On this Safer Internet Day 2024, Christopher Budd, director, threat research, Sophos X-Ops, offers us some valuable tips on how individuals and businesses can protect themselves on the internet—notably the importance of strong passwords to prevent credential theft, which is used to break into corporate networks and escalate privileges to steal data and eventually launch attacks such as ransomware.
Why is Safer Internet Day is Important?
Christopher Budd responds:
“While we all hate passwords and know they’re a pain, they remain important. Even today we see major companies compromised because of bad password management by them or their people.
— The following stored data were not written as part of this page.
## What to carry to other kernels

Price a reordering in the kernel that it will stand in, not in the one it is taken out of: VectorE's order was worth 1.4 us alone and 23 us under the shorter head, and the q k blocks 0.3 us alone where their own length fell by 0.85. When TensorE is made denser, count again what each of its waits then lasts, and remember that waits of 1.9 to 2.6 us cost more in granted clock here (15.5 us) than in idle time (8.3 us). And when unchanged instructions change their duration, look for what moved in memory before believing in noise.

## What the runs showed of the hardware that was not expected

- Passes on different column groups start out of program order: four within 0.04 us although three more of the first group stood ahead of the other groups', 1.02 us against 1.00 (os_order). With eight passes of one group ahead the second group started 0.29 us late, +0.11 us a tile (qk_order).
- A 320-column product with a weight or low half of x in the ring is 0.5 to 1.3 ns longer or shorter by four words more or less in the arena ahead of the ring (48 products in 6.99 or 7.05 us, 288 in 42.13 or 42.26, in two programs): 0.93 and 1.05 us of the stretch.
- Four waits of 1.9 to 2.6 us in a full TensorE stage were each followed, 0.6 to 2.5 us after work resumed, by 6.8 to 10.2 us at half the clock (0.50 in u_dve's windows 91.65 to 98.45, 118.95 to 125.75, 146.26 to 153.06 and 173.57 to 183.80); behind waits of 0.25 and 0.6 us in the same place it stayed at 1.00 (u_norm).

Using unique passwords for every site (or at least every important site) is still one of the best things you can do to keep yourself secure. In addition to using unique passwords, using a multifactor authentication app is a key step in securing critical accounts.”
The Sophos X-Ops’ Active Adversary Report found that in 2023, for the first time, compromised credentials were the number one root cause of attacks that lead to data theft and ransomware attacks, with over half (56%) of the attacks analyzed linked to a name/password sign-information that wound up in unfriendly hands. That’s a 26% jump from 2022 to 2023.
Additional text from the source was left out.